This isn’t really a question concerning CUDA, but rather a memory management issue I ran into while programming CUDA. I’m a novice in C programming and this is as far as I can see an error originating from faulty memory management. I’m used to java programming so this is quite new to me.
This is a function in my CUDA program and the idea is to run it several times in a for loop. It runs like it should the first time, but the second time it hangs on the line indicated by the comment in the code.

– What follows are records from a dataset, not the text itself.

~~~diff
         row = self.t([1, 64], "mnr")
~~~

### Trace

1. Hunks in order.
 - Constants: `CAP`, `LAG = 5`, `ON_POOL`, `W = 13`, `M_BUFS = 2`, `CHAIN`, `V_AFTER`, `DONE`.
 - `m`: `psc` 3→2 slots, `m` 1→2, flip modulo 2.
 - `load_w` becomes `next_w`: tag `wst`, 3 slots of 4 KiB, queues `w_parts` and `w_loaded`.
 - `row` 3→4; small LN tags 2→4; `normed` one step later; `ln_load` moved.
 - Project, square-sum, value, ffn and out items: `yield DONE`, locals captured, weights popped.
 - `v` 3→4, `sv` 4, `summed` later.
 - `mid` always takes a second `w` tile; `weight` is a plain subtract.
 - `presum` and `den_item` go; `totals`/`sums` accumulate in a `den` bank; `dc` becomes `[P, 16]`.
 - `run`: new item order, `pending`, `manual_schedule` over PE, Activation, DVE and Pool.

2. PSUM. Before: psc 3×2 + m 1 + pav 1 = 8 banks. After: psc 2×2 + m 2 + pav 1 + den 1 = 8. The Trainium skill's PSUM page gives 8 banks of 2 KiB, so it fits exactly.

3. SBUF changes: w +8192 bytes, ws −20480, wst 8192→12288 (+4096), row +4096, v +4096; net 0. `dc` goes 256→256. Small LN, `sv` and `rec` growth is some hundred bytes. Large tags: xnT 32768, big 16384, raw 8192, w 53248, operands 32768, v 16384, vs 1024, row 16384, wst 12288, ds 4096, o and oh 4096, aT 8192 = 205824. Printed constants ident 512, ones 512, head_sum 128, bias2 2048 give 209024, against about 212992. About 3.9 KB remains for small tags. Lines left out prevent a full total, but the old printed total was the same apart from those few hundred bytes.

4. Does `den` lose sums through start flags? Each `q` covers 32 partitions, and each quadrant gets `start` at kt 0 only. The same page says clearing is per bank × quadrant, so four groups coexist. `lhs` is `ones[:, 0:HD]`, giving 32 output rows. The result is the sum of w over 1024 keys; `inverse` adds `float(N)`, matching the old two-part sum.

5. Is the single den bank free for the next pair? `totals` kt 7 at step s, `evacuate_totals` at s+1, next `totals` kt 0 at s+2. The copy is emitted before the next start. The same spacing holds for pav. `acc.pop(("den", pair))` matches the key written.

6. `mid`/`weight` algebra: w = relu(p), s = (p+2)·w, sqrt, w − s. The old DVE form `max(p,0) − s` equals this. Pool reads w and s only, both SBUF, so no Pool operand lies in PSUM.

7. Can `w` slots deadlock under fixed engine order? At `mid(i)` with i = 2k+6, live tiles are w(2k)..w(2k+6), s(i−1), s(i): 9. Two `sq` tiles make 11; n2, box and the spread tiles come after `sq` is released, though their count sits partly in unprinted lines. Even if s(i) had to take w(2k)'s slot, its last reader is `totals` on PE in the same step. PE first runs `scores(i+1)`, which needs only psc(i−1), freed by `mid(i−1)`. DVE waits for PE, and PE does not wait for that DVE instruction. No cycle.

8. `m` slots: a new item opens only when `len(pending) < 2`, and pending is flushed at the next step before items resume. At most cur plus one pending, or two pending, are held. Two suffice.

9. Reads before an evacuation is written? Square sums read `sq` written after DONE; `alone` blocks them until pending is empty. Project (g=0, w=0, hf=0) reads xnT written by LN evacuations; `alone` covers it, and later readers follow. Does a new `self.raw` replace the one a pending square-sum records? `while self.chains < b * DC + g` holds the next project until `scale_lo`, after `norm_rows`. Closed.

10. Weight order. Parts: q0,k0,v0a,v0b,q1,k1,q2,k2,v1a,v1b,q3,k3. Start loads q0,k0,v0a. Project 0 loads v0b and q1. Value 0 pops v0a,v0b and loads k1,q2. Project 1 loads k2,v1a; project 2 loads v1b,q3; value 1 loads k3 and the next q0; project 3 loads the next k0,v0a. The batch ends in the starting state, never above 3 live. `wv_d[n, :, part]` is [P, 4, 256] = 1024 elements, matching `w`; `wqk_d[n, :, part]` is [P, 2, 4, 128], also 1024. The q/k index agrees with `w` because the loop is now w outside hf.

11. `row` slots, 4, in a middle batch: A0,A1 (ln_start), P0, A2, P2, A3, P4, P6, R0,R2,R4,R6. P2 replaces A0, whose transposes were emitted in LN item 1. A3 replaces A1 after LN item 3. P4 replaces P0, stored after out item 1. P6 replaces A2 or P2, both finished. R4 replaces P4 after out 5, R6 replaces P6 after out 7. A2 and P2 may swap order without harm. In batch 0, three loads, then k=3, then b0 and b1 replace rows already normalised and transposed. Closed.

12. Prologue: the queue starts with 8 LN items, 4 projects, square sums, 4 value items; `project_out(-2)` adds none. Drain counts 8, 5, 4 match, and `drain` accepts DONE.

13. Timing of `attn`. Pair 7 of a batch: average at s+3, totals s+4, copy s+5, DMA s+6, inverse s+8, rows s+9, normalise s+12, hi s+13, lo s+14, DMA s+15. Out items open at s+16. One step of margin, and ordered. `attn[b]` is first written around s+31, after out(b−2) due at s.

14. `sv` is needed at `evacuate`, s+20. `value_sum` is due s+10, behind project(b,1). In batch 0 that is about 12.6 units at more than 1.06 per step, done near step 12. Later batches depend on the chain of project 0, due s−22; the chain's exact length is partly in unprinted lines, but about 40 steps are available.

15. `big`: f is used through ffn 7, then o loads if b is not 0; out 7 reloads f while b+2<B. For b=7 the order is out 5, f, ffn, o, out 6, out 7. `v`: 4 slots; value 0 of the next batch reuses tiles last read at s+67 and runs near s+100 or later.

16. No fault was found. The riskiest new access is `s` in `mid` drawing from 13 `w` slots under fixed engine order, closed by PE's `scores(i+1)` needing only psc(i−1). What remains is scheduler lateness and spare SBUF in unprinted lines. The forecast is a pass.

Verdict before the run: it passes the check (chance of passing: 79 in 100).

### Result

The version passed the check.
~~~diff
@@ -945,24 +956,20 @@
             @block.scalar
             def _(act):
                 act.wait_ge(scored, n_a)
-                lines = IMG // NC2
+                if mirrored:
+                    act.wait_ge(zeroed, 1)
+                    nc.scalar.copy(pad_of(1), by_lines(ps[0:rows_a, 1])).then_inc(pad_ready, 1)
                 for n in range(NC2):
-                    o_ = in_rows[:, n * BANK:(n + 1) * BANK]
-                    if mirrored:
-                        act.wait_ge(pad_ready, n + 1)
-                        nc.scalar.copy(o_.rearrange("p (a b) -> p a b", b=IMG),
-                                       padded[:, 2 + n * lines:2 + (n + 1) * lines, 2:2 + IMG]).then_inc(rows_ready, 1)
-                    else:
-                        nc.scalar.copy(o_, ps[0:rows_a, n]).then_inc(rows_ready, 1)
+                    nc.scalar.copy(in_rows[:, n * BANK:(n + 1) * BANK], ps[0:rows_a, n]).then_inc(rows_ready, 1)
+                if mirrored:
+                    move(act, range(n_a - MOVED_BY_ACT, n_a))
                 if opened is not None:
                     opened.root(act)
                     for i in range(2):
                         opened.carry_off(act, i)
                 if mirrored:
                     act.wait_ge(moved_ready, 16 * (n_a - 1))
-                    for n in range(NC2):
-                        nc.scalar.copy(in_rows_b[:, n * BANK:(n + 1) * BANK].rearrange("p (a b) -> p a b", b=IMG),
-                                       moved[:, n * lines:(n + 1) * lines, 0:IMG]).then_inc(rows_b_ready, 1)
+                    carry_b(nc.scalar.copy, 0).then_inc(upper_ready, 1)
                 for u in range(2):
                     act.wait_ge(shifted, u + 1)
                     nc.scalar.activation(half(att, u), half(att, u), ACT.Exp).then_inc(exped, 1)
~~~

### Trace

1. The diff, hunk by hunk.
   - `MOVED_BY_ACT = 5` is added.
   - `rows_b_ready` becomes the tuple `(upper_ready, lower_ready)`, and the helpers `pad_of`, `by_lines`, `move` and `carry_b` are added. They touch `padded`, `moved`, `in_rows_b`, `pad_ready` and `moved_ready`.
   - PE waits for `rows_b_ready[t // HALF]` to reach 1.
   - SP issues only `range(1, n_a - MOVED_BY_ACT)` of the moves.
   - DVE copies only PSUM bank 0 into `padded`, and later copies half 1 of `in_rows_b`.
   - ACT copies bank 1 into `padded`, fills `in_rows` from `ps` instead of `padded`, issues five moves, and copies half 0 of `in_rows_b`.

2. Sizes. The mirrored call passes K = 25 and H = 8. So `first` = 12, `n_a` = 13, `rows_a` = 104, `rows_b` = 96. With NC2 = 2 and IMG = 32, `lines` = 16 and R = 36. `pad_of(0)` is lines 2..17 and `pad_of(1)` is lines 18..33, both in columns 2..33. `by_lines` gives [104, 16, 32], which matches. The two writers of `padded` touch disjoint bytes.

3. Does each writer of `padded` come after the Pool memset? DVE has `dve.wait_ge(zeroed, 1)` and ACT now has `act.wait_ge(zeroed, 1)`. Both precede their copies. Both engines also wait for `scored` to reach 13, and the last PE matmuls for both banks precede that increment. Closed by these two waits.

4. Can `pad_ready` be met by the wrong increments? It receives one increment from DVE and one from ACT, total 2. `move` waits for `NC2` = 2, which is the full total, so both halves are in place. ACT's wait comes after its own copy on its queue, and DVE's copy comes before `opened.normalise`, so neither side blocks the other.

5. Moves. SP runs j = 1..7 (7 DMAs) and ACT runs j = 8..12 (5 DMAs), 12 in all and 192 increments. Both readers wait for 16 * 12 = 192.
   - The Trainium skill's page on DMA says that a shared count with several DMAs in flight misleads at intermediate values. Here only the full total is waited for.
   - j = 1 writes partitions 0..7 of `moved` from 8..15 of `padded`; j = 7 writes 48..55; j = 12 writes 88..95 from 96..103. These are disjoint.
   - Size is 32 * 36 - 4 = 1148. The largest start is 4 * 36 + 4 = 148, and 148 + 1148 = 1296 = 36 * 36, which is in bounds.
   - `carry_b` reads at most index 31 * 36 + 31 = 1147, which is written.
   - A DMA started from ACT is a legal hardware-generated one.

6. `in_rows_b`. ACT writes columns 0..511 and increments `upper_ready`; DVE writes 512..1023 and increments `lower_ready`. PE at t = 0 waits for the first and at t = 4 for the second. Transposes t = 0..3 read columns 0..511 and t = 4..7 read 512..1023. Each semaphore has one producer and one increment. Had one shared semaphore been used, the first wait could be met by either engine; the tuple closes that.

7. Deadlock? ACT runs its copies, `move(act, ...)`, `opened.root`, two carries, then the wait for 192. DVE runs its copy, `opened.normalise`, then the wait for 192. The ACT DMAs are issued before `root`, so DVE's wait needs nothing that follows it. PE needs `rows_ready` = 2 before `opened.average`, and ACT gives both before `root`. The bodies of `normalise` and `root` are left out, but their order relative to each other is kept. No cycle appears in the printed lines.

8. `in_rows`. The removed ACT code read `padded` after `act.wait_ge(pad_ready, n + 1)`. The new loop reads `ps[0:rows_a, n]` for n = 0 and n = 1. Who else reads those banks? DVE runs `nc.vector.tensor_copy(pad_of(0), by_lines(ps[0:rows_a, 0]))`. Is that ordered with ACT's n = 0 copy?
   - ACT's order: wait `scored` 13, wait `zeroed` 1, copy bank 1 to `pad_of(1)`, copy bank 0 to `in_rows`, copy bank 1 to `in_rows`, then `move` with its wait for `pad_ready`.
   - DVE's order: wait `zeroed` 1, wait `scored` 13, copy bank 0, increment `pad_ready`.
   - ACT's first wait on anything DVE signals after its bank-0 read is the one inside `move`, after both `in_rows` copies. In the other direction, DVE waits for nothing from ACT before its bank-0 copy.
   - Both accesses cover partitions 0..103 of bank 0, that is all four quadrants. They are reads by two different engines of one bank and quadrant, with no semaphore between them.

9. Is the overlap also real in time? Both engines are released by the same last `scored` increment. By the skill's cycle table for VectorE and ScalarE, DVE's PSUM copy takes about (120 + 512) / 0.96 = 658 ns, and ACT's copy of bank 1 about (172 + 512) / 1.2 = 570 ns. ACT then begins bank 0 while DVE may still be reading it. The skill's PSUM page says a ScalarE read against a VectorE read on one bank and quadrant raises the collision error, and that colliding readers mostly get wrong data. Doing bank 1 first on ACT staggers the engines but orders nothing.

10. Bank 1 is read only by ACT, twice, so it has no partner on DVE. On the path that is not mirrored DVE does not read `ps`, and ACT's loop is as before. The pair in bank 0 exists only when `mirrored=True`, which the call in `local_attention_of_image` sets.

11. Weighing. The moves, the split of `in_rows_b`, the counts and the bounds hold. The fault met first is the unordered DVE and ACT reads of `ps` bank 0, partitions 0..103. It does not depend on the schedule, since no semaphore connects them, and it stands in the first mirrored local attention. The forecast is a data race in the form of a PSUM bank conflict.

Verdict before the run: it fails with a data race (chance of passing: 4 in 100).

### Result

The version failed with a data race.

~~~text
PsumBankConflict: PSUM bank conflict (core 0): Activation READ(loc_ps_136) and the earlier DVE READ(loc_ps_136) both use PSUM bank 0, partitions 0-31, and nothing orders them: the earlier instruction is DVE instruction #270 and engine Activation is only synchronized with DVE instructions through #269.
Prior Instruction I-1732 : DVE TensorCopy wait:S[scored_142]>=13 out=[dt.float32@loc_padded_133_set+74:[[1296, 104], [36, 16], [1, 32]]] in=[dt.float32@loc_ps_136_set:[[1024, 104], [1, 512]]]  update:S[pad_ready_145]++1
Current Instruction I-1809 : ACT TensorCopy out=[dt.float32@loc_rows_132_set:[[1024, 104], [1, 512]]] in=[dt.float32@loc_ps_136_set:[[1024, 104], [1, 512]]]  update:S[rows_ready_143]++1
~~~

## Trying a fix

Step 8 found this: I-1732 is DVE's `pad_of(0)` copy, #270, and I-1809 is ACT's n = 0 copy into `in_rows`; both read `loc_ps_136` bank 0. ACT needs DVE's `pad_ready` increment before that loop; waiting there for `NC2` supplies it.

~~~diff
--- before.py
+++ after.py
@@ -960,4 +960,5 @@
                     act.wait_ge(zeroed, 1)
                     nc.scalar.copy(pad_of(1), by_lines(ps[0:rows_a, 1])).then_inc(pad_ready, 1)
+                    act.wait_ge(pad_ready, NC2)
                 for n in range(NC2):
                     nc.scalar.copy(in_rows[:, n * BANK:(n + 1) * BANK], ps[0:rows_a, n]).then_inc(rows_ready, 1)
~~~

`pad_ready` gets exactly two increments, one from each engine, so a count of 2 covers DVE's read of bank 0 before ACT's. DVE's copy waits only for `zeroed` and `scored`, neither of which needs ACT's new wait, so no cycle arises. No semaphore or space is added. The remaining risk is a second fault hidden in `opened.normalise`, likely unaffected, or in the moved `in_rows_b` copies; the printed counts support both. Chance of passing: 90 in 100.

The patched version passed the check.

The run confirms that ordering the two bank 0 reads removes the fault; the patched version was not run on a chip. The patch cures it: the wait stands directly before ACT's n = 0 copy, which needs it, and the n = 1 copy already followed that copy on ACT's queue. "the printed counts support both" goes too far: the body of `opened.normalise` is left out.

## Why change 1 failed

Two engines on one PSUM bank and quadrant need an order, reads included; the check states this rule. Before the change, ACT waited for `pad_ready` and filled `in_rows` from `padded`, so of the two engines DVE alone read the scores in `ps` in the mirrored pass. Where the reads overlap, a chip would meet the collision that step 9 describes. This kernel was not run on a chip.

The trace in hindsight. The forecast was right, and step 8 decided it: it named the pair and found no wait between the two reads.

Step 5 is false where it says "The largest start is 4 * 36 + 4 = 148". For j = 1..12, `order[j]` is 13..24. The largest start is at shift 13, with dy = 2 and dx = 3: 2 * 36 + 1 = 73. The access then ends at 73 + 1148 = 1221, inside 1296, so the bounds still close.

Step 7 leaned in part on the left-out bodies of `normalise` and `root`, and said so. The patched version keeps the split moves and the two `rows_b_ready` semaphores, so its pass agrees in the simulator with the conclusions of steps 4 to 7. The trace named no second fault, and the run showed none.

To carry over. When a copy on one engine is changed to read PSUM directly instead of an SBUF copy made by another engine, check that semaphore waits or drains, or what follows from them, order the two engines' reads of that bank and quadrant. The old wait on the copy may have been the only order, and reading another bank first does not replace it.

[codebox]int* calculateNewArray(int *oldMatrix, int oldSize, int oldRowLength, int newSize, int newRowLength, int newNumOfRows, int extraRows){
printf("Test3\n");
int *newMatrix_h, *newMatrix_d, *oldMatrix_d, *newMatrixReturned;
size_t newMSize = newSize*sizeof(int);
size_t oldMSize = oldSize*sizeof(int);
printf("Test4\n");
//Allocating space on the host for the result of the addition step
newMatrix_h = (int *)malloc(newMSize); //<--------------------------The program hangs on this line the second time the function is run
printf("Test5\n");
newMatrixReturned = (int *)malloc(newMSize);
//Allocating space on the device for the old and the new Matrix
cudaMalloc((void **) &newMatrix_d, newMSize);
cudaMalloc((void **) &oldMatrix_d, oldMSize);
//Initializing array on host
for(int i=0; i<newSize; i++){
newMatrix_h[i]=(int)0;
}
//Copying the old and the new Matrix to the device
cudaMemcpy(newMatrix_d, newMatrix_h, sizeof(int)*oldMSize, cudaMemcpyHostToDevice);
cudaMemcpy(oldMatrix_d, oldMatrix, sizeof(int)*oldMSize, cudaMemcpyHostToDevice);
//Computing execution configuration
int blockSize = 100;
int nBlocks = 1;
//Running the kernel which adds together the rows of the old matrix
addMatrix <<< nBlocks, blockSize >>> (oldMatrix_d, oldRowLength, newMatrix_d, newSize, newRowLength, newNumOfRows, extraRows);
printf("Test6\n");
//Copying the result back to the host
cudaMemcpy(newMatrixReturned, newMatrix_d, sizeof(int)*newMSize, cudaMemcpyDeviceToHost);
printf("Test7\n");
return newMatrixReturned;
}[/codebox]
What should I do to make this function run several times without failing?